Malware Detection on Highly Imbalanced Data through Sequence Modeling (Topic 1.2)
Resources Used
Group 2 Slides: https://canvas.tamu.edu/courses/405410# Topic 1.2 Paper: https://dl.acm.org/doi/10.1145/3338501.3357374
Topics
Here’s a list of topics you should be familiar with for this paper. Many overlap with Topic 1.1.
malware
goodware
machine learning
dynamic analysis
sequence modeling
imbalanced datasets
deep learning
LSTM
Abstract
This paper studies Android malware detection under highly imbalanced datasets through sequence modeling. The authors analyze the sequences of app activity specifically dynamic and apply deep learning methods that preserve ordering like LSTM to detect malware when malware samples are a small fraction of all apps. They show that sequence models perform better than simpler baselines, especially when the malware percentage is very low.
Problem
- In realistic Android datasets, malware is very rare only about 0.01-2% in apps.
- Most ML models do poorly when analyzing malware samples vs goodware: they may get high accuracy simply by labeling everything as benign. False negatives (missed malware) cause a lot of issues with the model.
- Need for methods that can detect malware reliably even when there is severe class imbalance. → Basically there is just not enough training data for malware.
Solution
- Use dynamic analysis to extract activity sequences of Android apps, the order and type of activities the app performs, rather than just static features.
- Apply sequence modeling with deep learning using LSTM, or Transformer models like BERT that can take into account context and ordering in the app behavior.
- Use sampling strategies and training methods that handle imbalanced data well (sampling majority class, over-sampling minority class, possibly cost-sensitive losses.
Results
- Sequence models (LSTM or Transformer‐based) outperform non‐sequence baselines in detecting malware, especially when malware is rare.
- Even when malware is <0.5% of the dataset, they get good detection rates (good recall) while keeping false positives not too bad.
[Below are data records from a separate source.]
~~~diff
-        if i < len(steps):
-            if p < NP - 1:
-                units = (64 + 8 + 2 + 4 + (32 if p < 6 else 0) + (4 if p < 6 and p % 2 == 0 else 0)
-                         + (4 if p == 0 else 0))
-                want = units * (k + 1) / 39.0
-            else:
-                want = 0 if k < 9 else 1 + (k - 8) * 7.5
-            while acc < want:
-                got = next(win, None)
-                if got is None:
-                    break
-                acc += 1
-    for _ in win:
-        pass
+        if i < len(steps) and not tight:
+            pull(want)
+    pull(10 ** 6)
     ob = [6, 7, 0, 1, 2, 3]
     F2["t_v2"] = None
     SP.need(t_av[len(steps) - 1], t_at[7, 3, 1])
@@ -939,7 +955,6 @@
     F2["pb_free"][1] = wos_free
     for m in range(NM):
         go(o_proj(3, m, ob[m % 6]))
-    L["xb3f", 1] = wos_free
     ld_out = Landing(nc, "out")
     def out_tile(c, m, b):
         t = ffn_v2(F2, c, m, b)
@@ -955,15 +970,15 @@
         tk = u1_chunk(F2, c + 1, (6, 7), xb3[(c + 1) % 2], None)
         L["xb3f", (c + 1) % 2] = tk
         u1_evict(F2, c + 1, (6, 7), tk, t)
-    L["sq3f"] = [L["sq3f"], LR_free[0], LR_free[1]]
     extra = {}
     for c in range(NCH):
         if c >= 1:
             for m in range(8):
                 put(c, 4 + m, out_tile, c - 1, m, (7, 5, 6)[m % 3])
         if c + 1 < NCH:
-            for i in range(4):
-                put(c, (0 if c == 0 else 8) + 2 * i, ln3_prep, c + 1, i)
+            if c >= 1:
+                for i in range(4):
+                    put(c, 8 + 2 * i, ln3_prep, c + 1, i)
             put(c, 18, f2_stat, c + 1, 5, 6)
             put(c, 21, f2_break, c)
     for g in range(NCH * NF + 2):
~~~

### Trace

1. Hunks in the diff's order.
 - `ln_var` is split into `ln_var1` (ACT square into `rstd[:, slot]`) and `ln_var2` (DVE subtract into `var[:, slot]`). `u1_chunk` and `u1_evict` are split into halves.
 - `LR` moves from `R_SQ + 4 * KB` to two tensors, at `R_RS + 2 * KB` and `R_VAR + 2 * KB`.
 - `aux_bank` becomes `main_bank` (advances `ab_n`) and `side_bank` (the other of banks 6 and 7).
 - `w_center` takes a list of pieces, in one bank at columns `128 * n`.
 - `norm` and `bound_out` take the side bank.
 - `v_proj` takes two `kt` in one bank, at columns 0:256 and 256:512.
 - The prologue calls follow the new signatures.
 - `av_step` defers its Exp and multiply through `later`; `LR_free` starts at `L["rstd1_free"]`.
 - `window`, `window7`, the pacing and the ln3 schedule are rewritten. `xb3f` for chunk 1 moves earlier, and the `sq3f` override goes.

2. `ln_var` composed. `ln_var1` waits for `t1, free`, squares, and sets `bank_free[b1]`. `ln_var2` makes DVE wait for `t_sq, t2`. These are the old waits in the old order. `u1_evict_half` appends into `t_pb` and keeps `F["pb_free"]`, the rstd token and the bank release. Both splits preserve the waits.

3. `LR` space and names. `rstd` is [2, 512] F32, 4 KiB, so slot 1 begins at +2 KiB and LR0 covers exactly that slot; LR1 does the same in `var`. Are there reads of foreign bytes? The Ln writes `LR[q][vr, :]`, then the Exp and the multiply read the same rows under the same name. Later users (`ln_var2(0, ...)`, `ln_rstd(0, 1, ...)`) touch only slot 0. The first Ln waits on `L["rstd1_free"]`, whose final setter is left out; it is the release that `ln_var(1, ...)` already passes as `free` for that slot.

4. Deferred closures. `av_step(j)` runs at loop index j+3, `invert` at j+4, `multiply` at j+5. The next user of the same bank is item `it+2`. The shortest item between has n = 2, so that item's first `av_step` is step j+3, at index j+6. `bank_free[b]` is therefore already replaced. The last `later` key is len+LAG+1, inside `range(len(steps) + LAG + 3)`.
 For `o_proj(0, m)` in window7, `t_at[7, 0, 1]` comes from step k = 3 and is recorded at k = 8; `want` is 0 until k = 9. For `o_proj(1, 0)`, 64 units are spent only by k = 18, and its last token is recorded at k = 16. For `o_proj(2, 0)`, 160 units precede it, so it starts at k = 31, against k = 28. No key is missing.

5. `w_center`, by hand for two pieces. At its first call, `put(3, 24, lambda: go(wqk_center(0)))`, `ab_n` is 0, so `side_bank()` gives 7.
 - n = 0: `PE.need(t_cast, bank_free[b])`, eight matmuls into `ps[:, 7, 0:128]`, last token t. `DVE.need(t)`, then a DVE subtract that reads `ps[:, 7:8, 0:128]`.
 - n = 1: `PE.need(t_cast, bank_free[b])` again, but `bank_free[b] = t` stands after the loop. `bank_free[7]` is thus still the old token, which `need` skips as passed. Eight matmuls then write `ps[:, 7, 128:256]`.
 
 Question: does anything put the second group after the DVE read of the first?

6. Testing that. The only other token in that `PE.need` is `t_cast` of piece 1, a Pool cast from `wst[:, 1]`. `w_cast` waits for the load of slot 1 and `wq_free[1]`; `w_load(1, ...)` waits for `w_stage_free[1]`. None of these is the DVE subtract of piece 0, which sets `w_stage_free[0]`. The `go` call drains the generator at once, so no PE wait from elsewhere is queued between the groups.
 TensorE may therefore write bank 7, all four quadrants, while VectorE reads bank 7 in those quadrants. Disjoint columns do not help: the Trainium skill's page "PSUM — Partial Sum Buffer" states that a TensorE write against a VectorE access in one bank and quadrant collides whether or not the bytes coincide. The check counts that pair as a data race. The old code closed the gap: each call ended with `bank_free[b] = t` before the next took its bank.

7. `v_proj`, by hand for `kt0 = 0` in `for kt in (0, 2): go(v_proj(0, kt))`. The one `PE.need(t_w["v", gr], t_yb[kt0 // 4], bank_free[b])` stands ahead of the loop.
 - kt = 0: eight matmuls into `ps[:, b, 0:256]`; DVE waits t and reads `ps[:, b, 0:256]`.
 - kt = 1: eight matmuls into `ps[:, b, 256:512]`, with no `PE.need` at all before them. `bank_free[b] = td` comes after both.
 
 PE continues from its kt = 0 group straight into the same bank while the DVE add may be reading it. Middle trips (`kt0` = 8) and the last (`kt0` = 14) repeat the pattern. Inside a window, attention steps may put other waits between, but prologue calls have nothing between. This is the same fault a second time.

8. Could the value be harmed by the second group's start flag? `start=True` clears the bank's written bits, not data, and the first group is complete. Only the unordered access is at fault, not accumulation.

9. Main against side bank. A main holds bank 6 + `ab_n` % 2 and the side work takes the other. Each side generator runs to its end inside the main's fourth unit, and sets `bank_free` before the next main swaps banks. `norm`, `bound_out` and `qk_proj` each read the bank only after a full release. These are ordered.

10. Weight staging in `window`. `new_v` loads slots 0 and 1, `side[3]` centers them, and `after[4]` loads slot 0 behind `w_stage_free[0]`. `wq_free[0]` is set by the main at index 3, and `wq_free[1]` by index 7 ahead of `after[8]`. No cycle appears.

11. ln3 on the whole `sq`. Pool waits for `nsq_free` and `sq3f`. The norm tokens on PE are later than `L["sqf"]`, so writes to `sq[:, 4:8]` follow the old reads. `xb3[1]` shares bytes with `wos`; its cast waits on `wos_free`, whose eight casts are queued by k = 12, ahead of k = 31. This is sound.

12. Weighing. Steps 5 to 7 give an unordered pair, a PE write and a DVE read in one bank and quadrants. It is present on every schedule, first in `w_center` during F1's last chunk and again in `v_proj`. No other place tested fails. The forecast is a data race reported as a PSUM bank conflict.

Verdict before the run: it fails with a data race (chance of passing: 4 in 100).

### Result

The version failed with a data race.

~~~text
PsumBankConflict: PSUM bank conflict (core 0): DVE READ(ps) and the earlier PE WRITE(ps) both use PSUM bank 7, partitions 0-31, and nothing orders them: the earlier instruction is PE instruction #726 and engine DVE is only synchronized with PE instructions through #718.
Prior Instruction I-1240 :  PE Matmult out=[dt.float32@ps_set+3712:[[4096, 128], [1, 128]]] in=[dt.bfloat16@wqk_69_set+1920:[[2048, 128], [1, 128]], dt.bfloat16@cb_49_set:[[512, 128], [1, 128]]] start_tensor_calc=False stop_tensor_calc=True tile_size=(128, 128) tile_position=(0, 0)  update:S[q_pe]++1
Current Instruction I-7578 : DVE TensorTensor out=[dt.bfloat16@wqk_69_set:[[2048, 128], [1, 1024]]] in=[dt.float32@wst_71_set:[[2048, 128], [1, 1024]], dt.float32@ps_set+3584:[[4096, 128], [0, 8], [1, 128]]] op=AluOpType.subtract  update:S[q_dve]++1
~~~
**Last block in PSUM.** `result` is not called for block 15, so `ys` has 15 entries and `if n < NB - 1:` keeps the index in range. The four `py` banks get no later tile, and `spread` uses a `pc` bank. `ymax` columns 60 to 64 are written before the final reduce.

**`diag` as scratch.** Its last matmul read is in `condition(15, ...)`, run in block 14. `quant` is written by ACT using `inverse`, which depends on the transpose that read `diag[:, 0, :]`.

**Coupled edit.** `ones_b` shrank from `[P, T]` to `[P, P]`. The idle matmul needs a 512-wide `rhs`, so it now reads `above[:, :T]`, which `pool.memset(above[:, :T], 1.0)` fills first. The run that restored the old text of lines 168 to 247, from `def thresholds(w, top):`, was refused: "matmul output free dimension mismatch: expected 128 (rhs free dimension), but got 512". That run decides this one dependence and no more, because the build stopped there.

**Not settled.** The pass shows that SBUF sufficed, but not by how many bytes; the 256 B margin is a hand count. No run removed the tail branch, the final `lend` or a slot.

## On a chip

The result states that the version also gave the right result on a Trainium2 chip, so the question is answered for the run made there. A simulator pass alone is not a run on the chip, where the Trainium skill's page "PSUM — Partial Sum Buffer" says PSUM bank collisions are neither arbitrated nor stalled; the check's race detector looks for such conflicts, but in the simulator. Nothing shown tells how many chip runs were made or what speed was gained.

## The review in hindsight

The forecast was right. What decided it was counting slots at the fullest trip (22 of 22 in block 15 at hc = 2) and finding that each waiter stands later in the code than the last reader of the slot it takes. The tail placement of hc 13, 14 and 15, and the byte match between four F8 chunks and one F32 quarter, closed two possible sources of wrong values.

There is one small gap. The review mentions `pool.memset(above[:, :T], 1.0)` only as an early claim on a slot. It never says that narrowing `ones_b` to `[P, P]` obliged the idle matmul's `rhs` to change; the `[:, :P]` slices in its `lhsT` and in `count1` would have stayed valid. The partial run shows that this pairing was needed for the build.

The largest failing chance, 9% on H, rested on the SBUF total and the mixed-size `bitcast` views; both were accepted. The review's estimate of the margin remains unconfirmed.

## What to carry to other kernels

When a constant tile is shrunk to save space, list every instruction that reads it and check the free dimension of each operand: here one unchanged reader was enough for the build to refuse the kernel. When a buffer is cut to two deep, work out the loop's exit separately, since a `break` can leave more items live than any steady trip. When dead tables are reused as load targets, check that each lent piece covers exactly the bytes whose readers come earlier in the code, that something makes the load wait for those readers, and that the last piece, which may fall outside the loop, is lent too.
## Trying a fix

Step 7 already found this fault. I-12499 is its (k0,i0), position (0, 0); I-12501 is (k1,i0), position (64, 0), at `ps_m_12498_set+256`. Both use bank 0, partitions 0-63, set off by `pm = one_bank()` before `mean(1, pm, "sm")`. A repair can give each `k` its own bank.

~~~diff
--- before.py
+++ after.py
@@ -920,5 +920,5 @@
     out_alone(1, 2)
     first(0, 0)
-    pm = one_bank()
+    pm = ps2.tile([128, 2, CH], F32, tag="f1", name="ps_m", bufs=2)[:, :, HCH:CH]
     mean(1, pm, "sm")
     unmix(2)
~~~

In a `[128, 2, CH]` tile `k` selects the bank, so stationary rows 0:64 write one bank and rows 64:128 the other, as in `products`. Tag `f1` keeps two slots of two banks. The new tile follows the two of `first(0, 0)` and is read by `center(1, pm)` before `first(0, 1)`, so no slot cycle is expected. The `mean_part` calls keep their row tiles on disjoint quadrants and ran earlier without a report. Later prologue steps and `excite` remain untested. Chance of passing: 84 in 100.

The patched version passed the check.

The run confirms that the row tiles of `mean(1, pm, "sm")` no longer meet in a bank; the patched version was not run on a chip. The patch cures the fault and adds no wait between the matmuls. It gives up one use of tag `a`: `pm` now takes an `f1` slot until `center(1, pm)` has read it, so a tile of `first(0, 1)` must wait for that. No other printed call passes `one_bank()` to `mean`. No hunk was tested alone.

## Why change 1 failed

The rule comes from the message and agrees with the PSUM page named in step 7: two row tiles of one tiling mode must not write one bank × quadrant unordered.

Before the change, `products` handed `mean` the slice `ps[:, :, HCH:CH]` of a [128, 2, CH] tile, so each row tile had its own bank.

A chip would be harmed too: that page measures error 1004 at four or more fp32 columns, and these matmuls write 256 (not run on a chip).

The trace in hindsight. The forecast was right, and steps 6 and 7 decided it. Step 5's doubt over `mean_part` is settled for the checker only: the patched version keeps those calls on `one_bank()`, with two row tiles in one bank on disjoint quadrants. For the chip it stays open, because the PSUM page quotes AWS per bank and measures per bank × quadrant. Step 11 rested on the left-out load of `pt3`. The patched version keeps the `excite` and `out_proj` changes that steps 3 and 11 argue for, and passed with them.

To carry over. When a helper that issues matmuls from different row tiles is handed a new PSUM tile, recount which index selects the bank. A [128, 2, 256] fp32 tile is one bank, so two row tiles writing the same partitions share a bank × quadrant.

- Preserving order of actions for the behavior of the malware is very important with sequence modeling and just looking at features will miss the overall context of the sample.
My Opinion
Preserving the sequence in dynamic behavior gives an advantage as opposed to just looking at static features. However, dynamic analysis is more resource-intensive and we would need to simulate the execution. I think this approach fills an important gap compared to what we learned in Topic 1.1 in Humans vs Machines most of the focus was given to static features and comparing human‐picked features vs ML, this paper focus more on dynamic, temporal behavior, and models that can pick up patterns over time.
We need to focus on properly splitting training data and using deep learning. We need to have a balance between malware and goodware while training to minimize false positives.
Thoughts
- Sequence modeling helps for malware that tries to hide malicious behavior until certain conditions (triggered behaviors) for example checking a debugging environment. Static features may be defeated by obfuscating the malware sample.
- But dynamic analysis + sequence models will likely have tradeoffs in speed, cost, and maybe adversarial evasion (hiding malicious behavior or delaying it)
Connection with Topic 1.1
- Topic 1.1 studied which features static/dynamic human experts, novices, and ML pick as a priority. This paper builds on that by focusing not just which features but how features happen over time basically the sequence of these samples.
- Both papers focus primarily on dynamic features, but this one shows dynamic + ordering matters!!! Topic 1.1 mentioned features like processes, registry, DLLs.
- Also, the importance of understanding what features ML uses from Topic 1.1 connects here sequence modeling makes features harder to interpret, so we might need interpretability tools for sequence models too.